De retour, Lao Tia, qui se pique de savoir les usages, verse un doigt de vin dans le verre et, main gauche derrière le dos, attend son approbation. Le breuvage n’en vaut pas la peine, mais Roetgen se plie quand même au glouglou chichiteux de la première gorgée. Ils sont tacitement copains, le serveur et lui, depuis que le vieil homme s’est aperçu que Roetgen baragouinait sans trop d’erreurs le mandarin. Lao Tia a appris son métier au café Kiessling de Tientsin, avant l’avènement du régime communiste ; ces derniers jours, il a eu avec son client de longues conversations nostalgiques sur la Chine à la grande époque des concessions étrangères. Mais ce soir il comprend que quelque chose ne va pas et laisse Roetgen devant sa liasse de feuilles dactylographiées, sans dire un mot, respectueux de son ivresse naissante et, dirait-on, thérapeutique.
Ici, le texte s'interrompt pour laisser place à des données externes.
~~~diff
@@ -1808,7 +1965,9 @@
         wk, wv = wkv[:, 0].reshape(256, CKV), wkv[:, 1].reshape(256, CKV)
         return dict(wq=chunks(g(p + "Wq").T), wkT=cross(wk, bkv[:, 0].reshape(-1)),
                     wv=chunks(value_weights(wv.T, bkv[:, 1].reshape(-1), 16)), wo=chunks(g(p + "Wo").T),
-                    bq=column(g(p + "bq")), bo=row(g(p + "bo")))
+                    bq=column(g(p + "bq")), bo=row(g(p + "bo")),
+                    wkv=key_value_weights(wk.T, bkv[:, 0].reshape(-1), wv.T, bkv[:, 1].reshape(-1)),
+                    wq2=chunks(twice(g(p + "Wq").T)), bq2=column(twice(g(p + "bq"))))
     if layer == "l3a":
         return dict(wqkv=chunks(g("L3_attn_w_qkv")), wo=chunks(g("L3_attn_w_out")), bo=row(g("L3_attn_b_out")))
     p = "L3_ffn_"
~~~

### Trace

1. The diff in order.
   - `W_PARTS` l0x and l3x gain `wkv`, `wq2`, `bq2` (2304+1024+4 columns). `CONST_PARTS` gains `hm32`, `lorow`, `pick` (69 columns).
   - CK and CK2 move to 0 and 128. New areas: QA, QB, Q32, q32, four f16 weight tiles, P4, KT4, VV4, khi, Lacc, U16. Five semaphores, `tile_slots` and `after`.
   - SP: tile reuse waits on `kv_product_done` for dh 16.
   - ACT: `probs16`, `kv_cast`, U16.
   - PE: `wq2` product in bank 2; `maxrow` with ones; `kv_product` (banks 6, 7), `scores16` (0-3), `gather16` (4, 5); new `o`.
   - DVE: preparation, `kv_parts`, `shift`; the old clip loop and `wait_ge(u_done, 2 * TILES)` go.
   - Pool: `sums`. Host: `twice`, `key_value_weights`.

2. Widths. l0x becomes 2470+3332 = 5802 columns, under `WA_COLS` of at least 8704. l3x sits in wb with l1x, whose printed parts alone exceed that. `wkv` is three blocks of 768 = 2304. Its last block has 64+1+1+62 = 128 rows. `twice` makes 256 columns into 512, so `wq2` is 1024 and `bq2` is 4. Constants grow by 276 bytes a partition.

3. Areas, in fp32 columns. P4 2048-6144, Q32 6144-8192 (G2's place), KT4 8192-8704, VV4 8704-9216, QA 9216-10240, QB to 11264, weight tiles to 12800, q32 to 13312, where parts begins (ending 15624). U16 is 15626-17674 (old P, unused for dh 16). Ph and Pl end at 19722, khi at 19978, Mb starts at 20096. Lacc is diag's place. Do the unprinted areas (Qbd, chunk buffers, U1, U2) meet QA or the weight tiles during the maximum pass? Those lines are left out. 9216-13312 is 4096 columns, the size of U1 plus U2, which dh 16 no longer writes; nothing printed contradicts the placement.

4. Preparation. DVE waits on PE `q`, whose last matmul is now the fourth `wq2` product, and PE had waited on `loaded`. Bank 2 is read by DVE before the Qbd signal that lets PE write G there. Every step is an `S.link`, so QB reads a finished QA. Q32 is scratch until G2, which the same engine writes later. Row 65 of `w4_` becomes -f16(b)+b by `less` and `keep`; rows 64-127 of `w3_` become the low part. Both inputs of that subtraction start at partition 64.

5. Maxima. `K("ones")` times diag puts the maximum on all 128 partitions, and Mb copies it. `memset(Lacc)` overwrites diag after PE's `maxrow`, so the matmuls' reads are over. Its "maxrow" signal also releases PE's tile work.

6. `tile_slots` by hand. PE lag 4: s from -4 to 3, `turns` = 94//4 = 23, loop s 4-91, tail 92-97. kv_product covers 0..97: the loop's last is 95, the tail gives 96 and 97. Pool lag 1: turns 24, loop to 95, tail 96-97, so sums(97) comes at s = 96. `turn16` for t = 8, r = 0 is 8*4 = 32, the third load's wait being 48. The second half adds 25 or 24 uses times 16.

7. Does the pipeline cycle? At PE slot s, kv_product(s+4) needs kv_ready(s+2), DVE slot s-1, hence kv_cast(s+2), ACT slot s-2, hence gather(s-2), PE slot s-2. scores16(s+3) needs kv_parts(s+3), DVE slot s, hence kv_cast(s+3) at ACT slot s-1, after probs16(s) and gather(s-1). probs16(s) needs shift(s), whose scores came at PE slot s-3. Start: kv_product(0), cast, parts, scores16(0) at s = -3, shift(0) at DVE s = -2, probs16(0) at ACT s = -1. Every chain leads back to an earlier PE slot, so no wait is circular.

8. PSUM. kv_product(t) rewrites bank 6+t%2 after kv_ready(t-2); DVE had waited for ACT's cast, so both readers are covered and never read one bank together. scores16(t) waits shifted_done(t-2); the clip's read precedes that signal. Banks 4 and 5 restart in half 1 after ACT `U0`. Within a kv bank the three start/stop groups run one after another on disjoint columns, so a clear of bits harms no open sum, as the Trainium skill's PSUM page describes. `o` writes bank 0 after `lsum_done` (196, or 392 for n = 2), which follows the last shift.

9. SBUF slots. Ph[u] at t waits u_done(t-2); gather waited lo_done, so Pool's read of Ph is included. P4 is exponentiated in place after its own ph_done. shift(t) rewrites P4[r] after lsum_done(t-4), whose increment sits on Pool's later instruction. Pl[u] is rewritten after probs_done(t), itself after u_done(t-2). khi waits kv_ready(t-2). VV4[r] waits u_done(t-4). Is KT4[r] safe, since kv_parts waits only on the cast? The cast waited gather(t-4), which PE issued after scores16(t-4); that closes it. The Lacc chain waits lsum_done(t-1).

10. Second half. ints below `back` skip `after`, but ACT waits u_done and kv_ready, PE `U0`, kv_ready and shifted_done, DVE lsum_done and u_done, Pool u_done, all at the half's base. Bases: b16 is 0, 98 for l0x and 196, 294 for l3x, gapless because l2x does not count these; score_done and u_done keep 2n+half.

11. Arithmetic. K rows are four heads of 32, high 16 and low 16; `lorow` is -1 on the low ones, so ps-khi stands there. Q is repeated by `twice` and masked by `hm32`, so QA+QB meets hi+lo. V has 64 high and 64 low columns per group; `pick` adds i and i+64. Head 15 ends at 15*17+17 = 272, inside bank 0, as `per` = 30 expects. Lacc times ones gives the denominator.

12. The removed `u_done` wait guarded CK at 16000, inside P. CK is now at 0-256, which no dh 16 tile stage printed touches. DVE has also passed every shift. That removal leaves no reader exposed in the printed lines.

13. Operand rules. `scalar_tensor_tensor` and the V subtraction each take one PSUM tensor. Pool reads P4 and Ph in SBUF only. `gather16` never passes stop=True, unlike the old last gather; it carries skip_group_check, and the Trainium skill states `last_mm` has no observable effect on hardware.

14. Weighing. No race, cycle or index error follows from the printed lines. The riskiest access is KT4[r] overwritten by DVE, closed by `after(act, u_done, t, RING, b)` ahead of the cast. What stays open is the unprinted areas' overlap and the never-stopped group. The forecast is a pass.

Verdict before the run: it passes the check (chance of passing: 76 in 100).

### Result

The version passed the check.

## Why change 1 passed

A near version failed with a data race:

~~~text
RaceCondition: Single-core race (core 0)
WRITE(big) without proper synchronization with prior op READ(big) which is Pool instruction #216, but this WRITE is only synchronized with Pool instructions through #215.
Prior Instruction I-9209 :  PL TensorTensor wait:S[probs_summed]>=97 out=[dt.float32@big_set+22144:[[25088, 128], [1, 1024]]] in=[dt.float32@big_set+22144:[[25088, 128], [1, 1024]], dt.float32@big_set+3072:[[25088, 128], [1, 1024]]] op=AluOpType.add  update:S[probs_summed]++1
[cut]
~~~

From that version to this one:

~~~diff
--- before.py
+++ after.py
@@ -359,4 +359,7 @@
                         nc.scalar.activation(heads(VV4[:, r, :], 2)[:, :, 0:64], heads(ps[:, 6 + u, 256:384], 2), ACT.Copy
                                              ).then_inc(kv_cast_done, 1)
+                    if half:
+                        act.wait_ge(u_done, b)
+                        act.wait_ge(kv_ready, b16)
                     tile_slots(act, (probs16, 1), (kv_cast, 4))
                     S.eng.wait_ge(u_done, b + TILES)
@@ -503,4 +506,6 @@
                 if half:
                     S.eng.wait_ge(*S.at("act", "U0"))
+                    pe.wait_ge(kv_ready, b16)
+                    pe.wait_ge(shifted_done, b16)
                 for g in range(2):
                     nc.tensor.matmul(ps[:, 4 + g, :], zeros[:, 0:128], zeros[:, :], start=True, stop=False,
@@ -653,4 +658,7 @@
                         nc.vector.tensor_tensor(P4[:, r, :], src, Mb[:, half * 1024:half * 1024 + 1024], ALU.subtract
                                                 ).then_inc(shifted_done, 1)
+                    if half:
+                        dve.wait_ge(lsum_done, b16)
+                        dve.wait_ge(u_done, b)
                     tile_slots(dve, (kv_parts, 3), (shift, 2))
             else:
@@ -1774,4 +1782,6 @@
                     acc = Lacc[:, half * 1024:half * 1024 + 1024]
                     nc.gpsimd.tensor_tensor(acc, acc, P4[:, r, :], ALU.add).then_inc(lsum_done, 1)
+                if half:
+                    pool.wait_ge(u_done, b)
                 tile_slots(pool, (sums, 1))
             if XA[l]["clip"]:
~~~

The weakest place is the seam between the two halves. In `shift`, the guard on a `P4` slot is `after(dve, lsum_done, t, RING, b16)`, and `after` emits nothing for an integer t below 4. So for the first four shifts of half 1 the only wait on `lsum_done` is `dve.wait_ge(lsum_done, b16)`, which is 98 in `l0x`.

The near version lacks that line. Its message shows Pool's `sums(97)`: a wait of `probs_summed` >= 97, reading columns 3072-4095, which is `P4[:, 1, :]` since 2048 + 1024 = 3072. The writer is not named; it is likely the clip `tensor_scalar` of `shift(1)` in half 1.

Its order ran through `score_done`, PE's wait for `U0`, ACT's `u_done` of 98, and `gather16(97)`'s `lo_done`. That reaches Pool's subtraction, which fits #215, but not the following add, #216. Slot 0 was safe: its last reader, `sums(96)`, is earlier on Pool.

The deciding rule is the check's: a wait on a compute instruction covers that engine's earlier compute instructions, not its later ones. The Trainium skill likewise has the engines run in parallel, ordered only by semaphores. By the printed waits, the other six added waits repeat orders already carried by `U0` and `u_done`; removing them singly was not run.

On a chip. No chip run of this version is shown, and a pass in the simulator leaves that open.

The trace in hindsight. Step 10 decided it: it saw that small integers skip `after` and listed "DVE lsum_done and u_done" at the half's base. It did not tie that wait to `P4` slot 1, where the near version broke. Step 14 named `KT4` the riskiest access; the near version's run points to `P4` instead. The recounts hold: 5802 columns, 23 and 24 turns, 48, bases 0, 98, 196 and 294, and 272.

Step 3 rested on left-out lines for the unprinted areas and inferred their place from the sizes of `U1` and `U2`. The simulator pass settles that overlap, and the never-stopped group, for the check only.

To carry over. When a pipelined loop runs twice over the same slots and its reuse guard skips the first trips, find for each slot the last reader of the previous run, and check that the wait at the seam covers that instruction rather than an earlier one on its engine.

Sous le pont menant à l’île de Taipa, loin derrière les hauts palmiers bordant l’hôtel, une jonque, toutes voiles dehors, semble figée dans la touffeur, engluée sur l’eau couleur de lœss. Roetgen se replonge dans ses papiers. Alluvions… un texte commencé deux ans plus tôt, quelques jours seulement après son arrivée à Tientsin. Il se souvient du plissement de lèvres de Warren, concentré sur la frappe d’un manuscrit dont il ne comprenait pas un traître mot.

 

 

Le moustique atomique

 


* * *

 

 

Il neige sur Tientsin, et les fumées d’usines, rendues plus noires par ce contraste, balaient la libellule de soie rouge qu’il aperçoit, très loin, par sa fenêtre. D’une main engourdie par le froid, il a purgé de nouveau le radiateur pour essayer de faire monter un peu d’eau chaude jusqu’à lui. Et comme chaque fois, bien sûr, il n’a pas réussi à éviter le jet d’urine sournois de la machine. À l’endroit où la flanelle de son pantalon est mouillée, sa peau se glace peu à peu.
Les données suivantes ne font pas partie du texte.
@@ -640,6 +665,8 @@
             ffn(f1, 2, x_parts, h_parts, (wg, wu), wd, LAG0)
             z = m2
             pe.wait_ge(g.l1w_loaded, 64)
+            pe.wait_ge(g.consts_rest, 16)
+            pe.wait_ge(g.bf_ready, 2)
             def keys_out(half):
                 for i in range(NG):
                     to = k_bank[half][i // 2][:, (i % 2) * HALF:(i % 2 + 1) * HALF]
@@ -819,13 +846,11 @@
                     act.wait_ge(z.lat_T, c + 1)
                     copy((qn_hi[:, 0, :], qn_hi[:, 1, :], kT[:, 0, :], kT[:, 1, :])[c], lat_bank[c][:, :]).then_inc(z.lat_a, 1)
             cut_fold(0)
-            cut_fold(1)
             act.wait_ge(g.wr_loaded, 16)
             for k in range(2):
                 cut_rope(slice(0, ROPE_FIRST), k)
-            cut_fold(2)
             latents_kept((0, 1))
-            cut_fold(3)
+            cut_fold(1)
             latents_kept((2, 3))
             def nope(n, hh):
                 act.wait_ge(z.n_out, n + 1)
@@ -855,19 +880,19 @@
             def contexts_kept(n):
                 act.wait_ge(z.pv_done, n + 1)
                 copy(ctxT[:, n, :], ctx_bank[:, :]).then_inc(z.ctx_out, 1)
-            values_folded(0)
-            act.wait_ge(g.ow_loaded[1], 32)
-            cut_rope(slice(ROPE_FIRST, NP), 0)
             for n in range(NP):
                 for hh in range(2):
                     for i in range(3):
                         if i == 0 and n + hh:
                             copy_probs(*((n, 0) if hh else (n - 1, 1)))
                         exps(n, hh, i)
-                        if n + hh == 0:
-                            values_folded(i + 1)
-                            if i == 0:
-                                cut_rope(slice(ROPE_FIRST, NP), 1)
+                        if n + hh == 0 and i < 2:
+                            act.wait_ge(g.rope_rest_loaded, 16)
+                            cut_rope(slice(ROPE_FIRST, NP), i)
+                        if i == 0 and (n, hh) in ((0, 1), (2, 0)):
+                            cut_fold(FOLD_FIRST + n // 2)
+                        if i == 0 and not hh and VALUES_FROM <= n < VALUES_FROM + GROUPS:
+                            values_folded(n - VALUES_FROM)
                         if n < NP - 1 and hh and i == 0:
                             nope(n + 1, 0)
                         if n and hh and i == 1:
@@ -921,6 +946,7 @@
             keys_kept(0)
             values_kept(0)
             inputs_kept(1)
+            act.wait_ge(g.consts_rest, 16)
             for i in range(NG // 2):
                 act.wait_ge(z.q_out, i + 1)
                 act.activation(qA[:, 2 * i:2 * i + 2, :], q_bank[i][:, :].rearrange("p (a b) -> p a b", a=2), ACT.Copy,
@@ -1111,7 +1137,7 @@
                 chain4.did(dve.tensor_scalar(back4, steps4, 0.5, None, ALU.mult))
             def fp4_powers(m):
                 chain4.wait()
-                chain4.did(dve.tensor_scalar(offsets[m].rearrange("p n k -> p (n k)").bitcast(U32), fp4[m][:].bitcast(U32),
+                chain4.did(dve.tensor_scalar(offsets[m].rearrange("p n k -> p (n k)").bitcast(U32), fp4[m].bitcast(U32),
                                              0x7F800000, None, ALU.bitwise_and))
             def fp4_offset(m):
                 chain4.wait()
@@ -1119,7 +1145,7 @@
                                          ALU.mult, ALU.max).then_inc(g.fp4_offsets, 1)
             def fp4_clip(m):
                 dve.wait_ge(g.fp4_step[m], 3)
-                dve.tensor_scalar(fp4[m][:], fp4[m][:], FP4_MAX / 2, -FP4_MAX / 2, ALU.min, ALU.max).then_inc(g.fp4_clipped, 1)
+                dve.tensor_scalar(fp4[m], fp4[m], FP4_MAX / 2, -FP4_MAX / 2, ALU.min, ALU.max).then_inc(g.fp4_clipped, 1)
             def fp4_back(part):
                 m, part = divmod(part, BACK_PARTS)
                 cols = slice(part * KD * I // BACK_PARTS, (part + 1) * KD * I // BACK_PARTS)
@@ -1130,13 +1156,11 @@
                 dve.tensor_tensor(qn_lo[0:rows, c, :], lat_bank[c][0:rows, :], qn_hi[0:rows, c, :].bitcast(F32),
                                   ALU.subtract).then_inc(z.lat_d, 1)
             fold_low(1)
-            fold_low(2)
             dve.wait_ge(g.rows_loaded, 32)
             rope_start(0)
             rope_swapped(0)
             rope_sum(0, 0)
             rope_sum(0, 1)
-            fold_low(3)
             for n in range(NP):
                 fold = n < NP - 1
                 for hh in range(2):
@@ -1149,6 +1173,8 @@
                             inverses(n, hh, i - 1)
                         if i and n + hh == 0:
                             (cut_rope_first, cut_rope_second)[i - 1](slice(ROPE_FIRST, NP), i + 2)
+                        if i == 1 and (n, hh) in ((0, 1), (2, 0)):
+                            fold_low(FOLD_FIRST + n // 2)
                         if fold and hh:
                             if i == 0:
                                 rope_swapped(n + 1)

Il tombe alors dans un des deux sordides fauteuils verts qui lui sont alloués – tendus de plastique à motifs irisés, le même exactement que celui des protège-cahiers de son enfance. Une gorgée de l’infect brandy local, prise au goulot, une cigarette vite allumée après celle qu’il vient d’écraser sur une sous-tasse… La Chine, du moins ce qu’il en voit, ressemble à La Garenne-Bezons. Plus que temps, se dit-il, d’ouvrir enfin la lettre de Thaïs. Elle est arrivée ce matin du Brésil, et il a sciemment attendu ce pic de déprime avant de la lire : sur les timbres on peut voir un colibri, deux tatous et un bosquet d’arbres à pain. Décision prise, l’urgence est telle que dans sa hâte il déchire avec l’enveloppe une partie des feuillets qu’elle contient.
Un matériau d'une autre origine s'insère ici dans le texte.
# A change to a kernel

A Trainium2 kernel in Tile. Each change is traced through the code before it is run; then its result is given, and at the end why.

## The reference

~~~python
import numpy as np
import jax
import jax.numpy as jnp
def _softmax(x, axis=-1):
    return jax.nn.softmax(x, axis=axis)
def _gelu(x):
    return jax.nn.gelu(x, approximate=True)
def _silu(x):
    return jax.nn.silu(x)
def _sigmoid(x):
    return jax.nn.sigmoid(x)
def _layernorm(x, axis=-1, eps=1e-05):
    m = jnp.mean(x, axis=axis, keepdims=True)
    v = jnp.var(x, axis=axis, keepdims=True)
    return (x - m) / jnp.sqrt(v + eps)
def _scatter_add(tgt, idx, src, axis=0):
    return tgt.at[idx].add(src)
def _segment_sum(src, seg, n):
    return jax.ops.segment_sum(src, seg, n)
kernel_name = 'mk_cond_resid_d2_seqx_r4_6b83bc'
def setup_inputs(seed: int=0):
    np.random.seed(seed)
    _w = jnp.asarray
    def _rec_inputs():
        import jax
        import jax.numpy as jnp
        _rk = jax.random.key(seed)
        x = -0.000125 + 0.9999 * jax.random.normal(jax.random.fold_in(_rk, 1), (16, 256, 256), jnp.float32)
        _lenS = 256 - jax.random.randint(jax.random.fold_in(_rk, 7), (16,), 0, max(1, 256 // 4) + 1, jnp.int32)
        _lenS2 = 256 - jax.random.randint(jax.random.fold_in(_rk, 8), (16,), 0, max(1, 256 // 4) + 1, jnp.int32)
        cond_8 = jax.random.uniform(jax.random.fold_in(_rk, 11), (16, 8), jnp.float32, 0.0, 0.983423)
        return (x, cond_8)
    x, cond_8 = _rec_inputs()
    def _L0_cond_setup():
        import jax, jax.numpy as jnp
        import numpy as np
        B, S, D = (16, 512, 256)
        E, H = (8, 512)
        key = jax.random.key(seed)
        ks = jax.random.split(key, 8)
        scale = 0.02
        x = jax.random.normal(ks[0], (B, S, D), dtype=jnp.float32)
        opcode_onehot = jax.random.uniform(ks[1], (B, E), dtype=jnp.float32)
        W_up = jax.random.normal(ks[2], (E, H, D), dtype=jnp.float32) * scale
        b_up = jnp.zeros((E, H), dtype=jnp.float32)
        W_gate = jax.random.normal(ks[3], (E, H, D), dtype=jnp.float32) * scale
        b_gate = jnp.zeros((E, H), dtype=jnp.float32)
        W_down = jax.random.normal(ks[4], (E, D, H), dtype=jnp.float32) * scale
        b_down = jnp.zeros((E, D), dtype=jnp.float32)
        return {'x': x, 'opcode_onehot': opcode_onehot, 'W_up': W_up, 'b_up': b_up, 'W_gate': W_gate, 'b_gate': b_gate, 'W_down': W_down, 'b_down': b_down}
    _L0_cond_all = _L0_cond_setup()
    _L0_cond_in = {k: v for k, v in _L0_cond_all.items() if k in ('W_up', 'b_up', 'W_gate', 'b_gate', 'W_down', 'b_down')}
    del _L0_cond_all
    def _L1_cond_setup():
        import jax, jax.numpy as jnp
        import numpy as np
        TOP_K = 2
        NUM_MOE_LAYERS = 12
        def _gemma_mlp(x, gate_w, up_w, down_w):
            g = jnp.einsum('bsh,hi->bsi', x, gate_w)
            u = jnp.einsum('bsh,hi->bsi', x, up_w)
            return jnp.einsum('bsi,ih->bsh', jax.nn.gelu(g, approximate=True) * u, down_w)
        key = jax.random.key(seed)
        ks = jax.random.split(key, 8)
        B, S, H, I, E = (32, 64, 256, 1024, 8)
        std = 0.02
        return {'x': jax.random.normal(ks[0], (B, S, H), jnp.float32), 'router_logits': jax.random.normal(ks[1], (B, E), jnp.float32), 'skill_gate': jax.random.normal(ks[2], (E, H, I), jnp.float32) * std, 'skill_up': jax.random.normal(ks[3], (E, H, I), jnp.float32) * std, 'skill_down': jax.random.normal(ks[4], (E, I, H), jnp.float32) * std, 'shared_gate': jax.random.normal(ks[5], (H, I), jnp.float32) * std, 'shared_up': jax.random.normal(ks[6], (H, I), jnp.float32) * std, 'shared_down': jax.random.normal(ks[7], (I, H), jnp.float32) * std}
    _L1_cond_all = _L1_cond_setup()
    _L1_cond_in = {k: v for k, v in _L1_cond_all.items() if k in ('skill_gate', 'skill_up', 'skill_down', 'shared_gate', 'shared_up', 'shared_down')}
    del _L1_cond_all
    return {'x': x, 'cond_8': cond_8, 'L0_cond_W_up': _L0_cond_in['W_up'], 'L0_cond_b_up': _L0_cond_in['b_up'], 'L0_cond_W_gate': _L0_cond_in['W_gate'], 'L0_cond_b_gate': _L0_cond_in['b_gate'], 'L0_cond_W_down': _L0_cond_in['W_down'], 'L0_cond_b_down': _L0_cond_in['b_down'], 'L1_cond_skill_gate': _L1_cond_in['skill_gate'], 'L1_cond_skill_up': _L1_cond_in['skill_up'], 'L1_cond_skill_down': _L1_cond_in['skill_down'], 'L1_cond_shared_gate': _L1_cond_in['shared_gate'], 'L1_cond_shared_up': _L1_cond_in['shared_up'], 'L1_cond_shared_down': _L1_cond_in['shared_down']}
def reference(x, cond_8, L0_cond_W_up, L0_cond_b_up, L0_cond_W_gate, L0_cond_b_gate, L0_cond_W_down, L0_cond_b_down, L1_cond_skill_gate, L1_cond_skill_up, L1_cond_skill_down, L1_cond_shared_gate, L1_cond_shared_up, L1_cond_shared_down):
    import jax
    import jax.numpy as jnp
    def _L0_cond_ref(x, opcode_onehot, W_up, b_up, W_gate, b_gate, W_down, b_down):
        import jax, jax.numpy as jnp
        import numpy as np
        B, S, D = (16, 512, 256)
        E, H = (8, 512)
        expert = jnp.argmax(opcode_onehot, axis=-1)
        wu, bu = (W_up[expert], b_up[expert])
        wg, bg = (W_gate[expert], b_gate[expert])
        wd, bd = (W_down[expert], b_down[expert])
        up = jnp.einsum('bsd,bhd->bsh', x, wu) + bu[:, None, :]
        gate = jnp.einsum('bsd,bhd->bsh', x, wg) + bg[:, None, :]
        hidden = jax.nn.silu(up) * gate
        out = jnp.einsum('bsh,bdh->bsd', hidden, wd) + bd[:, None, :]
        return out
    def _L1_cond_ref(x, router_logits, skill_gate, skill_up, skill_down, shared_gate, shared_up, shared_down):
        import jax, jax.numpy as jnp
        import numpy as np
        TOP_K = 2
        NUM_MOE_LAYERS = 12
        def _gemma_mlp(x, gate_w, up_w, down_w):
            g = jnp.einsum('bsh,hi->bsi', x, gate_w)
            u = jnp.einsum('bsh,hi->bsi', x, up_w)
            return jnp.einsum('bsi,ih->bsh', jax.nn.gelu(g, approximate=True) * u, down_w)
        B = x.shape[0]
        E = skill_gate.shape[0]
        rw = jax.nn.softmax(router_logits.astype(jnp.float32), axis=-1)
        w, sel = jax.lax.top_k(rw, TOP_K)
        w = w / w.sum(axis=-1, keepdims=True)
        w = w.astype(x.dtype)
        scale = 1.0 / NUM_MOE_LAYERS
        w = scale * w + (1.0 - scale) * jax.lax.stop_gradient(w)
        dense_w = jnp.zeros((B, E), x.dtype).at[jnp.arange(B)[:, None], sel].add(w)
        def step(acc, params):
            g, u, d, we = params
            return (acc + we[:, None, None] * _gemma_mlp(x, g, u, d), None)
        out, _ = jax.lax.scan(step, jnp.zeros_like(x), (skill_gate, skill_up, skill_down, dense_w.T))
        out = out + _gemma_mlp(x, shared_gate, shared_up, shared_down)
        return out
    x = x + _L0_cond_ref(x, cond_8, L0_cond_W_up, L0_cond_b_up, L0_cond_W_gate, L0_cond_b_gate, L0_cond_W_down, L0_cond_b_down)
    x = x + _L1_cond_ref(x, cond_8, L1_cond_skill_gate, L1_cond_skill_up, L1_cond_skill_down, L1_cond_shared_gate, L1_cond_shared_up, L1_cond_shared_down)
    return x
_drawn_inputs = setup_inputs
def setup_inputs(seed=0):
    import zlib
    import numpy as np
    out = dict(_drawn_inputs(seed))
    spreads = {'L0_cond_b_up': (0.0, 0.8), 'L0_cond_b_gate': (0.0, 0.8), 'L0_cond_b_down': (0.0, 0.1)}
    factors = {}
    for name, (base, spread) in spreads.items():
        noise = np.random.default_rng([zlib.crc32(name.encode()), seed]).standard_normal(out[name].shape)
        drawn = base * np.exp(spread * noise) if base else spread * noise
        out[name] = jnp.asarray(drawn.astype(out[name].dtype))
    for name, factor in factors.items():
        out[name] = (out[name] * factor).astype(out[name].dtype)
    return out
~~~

Et Thaïs est là, pareille à elle-même, avec ses formes rondes, sa voix lisse et chantante, et le soleil carioca de son argot. Elle parle de tout et de rien, de ses amours, de leurs amis communs dans une ville où, il n’y a pas si longtemps, il la côtoyait encore. Son nouvel amant est merveilleux, un Italien cette fois, qui parvient, chose rare, à satisfaire son insatiable appétit de sexe et de tendresse. Mais elle en est lasse déjà, il le devine, et mentionne incidemment un Hollandais qui vient d’aborder au Yacht Club et cherche à écouler les quelque trois cents bouteilles de Cutty Sark dont il a truffé son voilier au Cap-Vert.

Et puis… Te lembras de Xavier ? Tu te souviens de Xavier ? et il prononce « Chavière » à voix haute, comme elle le faisait elle-même si joliment. Il arrête de lire, submergé soudain par le torrent d’images qui affluent.

Toute l’époque du Yacht Club à Fortaleza… Ces bateaux construits de bric et de broc, ciment armé de grillage et bois de récupération, qui fuyaient l’Europe et finissaient par toucher terre dans ce coin perdu, uniquement parce que le vent et les courants les y menaient, il les voyait pareils aux détritus que la logique intime des marées amasse dans les angles des ports. Et le Yacht Club comme l’une des exotiques poubelles de l’Occident.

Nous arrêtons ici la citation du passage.